563 La famille ne se suffit pas à elle-même. Selon la loi de la vie et de l'Évangile, elle refuse de se replier sur elle-même. A elle seule, elle ne peut assurer le bonheur des enfants. Devenus adultes, les enfants la quittent : "L'homme quittera son père et sa mère, il s'attachera à sa femme" ([Gn 2,24). Le départ des enfants est souvent un sacrifice pour les parents. Mais la famille s'accomplit dans l'acceptation de ce départ. Ce qu'elle réalise aussi en acceptant les vocations religieuses et sacerdotales qui naissent en son sein.
C'est pourquoi tout ce qui tend à désintégrer le mariage et la famille dessert le bien commun d'une société. Les atteintes à la famille sont multiples : concubinage, divorce, avortement, mentalité contraceptive, etc. Ces différentes attitudes n'ont pas toutes la même portée morale, mais elle atteignent toutes gravement la communauté familiale et, partant, l'équilibre et le bien commun de la société tout entière.
La société civile et les pouvoirs publics ont le devoir de mener une politique familiale positive. Ils gagneraient à s'inspirer des indications rappelées dans la "Charte des droits de la famille" par le pape Jean-Paul II pour défendre les droits inviolables de celle-ci, les droits des personnes et les conditions de leur épanouissement (cf. FC 46).
Église à la maison
564 La famille chrétienne est le lieu où les valeurs évangéliques naissent, comme naturellement. L'enfant y est accueilli inconditionnellement. Sa faiblesse désarme les "grands" et devient ainsi une force. La famille est le lieu de l'amour, de la fidélité et du pardon.
Ressaisie par la grâce du Christ, dans le sacrement du mariage, sacrement de l'Alliance, la famille est transfigurée, au point de devenir une cellule d'Église, "comme une Église domestique" ([LG 11) ou "un sanctuaire de l'Église à la maison" (AA 11).
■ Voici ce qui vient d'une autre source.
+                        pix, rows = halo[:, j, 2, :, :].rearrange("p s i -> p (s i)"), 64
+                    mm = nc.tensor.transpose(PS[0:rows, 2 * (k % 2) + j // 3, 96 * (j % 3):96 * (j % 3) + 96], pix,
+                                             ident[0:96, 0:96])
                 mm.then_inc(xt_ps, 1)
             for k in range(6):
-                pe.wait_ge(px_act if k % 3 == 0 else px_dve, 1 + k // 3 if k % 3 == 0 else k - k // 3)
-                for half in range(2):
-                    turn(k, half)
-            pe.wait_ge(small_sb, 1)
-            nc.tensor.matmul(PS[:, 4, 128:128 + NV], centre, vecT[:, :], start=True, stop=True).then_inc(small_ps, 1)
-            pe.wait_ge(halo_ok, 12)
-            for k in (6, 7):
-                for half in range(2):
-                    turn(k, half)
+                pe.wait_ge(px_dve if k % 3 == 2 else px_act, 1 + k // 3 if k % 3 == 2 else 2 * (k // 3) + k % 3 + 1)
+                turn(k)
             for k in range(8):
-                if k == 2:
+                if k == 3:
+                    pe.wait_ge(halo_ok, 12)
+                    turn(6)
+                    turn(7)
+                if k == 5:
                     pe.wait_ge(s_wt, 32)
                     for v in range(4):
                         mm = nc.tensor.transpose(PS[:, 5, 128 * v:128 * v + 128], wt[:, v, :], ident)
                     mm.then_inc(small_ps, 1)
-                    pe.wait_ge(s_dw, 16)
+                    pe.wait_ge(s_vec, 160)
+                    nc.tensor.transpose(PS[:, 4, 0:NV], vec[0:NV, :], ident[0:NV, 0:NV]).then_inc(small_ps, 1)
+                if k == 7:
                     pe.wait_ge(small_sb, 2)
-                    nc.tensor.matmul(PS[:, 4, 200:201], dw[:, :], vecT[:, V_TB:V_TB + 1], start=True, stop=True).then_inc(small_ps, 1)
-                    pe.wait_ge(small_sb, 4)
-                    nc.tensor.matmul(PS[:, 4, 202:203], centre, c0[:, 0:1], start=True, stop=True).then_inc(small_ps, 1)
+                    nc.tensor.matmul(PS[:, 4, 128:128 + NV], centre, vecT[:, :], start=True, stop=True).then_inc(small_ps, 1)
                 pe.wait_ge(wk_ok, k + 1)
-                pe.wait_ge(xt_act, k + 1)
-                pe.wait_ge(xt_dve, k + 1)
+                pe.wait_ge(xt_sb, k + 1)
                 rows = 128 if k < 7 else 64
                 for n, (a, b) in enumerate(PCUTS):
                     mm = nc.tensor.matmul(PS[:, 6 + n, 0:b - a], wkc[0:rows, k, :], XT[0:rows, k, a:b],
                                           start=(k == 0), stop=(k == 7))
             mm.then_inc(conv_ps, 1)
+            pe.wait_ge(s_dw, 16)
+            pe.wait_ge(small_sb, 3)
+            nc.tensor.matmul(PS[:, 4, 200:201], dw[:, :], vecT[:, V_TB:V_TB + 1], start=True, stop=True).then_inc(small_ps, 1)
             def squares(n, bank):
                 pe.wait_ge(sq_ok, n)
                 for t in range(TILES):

Mais si l'Évangile valorise la famille en la faisant reposer sur un sacrement, il la relativise en refusant d'en faire une fin en soi. Le Christ invite en effet ses disciples à quitter maisons, frères, soeurs, père, mère, enfants ou terre, à cause de son nom (cf. Mt 19,29). Il y a quelque chose de plus important que le lien familial : le lien établi directement par le Seigneur avec chacun d'entre nous.
Familles blessées
565 Les familles qui vivent sans trop de difficultés témoignent de la grandeur de l'amour humain. Mais elles doivent le faire humblement en sachant en rendre grâce à Dieu : tant de personnes souhaiteraient une telle harmonie. Quelles que soient les causes et les responsabilités, beaucoup, en effet, appartiennent aujourd'hui à des familles blessées ou divisées. Le plus souvent ces personnes gardent dans leur détresse un ferme attachement à certaines valeurs essentielles, comme l'amour de leurs enfants et la solidarité. Elles ne doivent pas se sentir exclues de l'Église même si, dans certains cas, elles ne peuvent s'approcher des sacrements. Leur situation doit susciter, notamment chez leurs proches, une véritable entraide. On n'oubliera pas non plus l'état violent imposé à beaucoup de familles d'immigrés chez qui les valeurs familiale ! s so nt importantes. Aussi appellent-elles à l'action pour résoudre ou du moins alléger les problèmes posés, par exemple, par la séparation professionnelle des conjoints.